I was sad, too. So the last thing I wanted to hear was more sadness about the destruction of the Thanksgiving tradition. With my family moved across the country for hubs’ military duty, my brother and sister in law decided to have Thanksgiving with the other side of the family this year, and my parents were invited along. We all knew that this would happen eventually, but I guess when it comes to tradition, change is hard for everyone. I felt compassion for my cousin’s pained voice, pining for the age of Thanksgivings past, when all 10-15 of us would gather around the same table at the same place, eating the same recipes, sharing the same prayers, turning on football, taking a walk, watching a movie, and spending ten minutes hugging everyone goodbye. I just wasn’t sure what to tell her.

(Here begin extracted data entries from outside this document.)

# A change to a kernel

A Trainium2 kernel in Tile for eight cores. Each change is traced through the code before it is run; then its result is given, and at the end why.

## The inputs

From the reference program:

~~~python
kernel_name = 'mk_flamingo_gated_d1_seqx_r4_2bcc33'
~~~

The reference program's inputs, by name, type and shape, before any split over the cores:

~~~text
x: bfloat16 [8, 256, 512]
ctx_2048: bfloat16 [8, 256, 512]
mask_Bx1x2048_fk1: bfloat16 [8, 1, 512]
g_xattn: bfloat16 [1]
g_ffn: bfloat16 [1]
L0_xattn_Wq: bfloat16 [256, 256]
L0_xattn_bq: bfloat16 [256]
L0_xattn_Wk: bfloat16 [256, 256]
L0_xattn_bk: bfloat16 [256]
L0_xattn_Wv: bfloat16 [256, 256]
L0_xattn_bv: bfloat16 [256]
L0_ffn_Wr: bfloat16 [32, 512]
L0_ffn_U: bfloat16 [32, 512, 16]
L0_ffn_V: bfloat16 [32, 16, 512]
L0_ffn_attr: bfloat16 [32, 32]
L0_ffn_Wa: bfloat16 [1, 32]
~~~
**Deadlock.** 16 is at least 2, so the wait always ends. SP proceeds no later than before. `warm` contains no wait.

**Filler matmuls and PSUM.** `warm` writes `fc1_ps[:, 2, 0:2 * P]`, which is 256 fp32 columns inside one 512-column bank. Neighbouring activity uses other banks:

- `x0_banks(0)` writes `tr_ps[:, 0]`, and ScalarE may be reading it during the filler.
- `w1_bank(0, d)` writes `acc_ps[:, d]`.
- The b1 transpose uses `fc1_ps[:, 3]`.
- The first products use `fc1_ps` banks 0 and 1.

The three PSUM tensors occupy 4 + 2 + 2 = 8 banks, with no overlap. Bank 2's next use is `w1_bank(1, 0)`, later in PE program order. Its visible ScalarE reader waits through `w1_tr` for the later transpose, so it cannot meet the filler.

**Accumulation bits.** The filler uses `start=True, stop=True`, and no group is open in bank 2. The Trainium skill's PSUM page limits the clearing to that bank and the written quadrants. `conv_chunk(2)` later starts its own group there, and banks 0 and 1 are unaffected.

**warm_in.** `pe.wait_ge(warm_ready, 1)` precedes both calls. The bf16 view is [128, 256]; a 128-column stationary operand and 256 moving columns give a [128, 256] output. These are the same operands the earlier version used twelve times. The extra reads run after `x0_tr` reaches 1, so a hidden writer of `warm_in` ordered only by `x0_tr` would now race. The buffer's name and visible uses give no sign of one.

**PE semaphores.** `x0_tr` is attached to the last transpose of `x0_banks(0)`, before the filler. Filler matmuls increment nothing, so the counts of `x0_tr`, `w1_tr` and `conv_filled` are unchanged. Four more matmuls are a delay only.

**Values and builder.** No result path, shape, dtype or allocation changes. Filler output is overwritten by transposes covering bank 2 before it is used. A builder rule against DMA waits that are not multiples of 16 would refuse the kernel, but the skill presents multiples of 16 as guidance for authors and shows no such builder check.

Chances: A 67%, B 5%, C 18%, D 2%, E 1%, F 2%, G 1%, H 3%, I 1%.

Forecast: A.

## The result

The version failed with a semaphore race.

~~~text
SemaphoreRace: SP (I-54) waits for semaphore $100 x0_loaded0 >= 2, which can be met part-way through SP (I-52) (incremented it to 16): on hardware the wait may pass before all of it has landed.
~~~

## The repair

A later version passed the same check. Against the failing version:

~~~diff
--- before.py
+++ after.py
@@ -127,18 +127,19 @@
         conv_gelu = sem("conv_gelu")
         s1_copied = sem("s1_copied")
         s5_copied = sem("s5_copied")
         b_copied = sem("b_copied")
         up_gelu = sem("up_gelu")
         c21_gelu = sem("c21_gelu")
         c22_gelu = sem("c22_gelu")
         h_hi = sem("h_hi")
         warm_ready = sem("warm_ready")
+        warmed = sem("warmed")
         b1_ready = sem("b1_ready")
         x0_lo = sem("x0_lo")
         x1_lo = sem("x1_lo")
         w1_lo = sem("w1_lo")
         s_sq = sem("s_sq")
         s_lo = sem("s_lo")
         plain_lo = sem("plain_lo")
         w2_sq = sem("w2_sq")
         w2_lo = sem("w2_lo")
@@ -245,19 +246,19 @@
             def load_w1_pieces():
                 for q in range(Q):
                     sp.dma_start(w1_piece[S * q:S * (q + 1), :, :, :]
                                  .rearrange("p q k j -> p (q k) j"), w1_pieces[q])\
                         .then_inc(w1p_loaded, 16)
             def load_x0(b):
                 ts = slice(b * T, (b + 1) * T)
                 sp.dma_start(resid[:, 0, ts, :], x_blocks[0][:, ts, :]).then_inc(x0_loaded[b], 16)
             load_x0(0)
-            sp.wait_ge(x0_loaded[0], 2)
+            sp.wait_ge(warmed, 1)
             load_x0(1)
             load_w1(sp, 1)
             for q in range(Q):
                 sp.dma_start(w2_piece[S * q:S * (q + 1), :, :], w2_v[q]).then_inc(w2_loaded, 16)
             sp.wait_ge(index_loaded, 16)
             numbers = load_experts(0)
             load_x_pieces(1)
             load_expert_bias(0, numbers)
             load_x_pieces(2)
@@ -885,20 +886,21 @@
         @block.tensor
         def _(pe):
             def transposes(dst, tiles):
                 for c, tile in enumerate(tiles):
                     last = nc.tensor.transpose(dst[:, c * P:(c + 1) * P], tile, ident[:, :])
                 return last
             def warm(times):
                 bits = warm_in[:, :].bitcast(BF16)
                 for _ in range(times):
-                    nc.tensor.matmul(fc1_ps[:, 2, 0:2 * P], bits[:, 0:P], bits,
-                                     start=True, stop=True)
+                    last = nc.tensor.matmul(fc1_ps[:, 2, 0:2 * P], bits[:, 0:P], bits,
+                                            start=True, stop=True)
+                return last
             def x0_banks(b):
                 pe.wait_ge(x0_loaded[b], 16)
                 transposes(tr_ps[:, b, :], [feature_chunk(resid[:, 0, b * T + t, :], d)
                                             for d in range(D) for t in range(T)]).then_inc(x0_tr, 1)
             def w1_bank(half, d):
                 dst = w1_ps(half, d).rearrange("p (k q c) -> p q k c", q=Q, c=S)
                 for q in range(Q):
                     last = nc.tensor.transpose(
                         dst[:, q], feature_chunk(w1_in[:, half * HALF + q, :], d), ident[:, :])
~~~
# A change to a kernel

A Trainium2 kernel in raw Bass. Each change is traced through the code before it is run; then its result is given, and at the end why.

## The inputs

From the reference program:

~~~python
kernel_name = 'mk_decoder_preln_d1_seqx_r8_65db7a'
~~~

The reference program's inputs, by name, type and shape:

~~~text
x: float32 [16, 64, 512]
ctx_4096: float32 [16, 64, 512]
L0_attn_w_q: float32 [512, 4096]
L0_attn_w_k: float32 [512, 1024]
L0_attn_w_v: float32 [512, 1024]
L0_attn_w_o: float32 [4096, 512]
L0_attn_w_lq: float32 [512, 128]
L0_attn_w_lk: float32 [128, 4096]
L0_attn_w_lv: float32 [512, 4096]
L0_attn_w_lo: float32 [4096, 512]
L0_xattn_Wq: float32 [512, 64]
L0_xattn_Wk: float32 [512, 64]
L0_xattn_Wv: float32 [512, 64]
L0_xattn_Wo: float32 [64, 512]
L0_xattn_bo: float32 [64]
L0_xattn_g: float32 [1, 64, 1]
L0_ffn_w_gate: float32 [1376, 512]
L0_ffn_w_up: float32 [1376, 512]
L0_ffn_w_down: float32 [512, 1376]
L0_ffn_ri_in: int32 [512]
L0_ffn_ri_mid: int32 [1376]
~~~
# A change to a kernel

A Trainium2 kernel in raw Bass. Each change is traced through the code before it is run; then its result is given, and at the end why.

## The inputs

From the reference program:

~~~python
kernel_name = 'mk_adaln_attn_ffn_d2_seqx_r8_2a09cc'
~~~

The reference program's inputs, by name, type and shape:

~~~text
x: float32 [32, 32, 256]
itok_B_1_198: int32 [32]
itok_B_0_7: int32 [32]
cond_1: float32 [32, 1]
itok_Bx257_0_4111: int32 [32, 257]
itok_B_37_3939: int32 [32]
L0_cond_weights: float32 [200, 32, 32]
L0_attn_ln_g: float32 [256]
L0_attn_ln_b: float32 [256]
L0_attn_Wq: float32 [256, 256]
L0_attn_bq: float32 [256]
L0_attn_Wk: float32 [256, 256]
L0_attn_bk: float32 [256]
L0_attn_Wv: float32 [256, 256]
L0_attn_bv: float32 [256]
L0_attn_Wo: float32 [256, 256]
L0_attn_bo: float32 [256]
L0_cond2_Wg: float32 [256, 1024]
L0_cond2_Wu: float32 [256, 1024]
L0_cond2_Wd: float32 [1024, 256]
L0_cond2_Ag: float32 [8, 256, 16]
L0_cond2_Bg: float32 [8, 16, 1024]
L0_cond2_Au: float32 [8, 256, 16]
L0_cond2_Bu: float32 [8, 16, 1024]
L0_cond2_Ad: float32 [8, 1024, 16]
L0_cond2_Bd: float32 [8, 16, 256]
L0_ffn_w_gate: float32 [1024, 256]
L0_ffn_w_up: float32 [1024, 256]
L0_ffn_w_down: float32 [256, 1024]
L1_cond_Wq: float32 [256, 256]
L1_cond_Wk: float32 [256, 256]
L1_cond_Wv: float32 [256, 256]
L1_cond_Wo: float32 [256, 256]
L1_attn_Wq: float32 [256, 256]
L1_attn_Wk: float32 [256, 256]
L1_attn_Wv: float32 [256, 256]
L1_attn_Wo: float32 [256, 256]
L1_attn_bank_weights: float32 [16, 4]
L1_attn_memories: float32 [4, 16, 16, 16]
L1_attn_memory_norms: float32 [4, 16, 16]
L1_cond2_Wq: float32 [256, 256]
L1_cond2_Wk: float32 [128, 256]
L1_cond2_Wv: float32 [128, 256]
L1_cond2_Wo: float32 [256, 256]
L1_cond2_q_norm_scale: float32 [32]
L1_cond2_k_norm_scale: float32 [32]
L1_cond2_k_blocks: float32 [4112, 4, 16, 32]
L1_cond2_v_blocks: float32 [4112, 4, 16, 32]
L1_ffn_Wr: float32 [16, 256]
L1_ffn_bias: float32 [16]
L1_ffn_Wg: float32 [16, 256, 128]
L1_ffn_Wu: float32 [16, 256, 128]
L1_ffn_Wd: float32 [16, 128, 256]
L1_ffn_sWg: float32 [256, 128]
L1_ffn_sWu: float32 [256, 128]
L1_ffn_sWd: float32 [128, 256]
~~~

My dessert trays always sat in the same place. The same peach tea and water were poured and distributed by my cousins, and we always had the same unspoken rules about what to discuss and not to discuss at the dinner table. Everyone always praised my mom’s yearly rendition of grandma’s overnight buns, and devoured my aunt’s southern ambrosia fruit salad, alongside a delicious turkey, cooked and carved by my uncle and all the side dishes you could ever want. We would talk every year (and sometimes even vote) about whether the cornbread dressing or bread dressing was better (and why). We would laugh about the gravy boat shaped like an elongated toilet, and enjoy my dad’s comedic effect with his priceless humor (that always tip toed way too close to the forbidden dinner topics). Every year. For 20 years.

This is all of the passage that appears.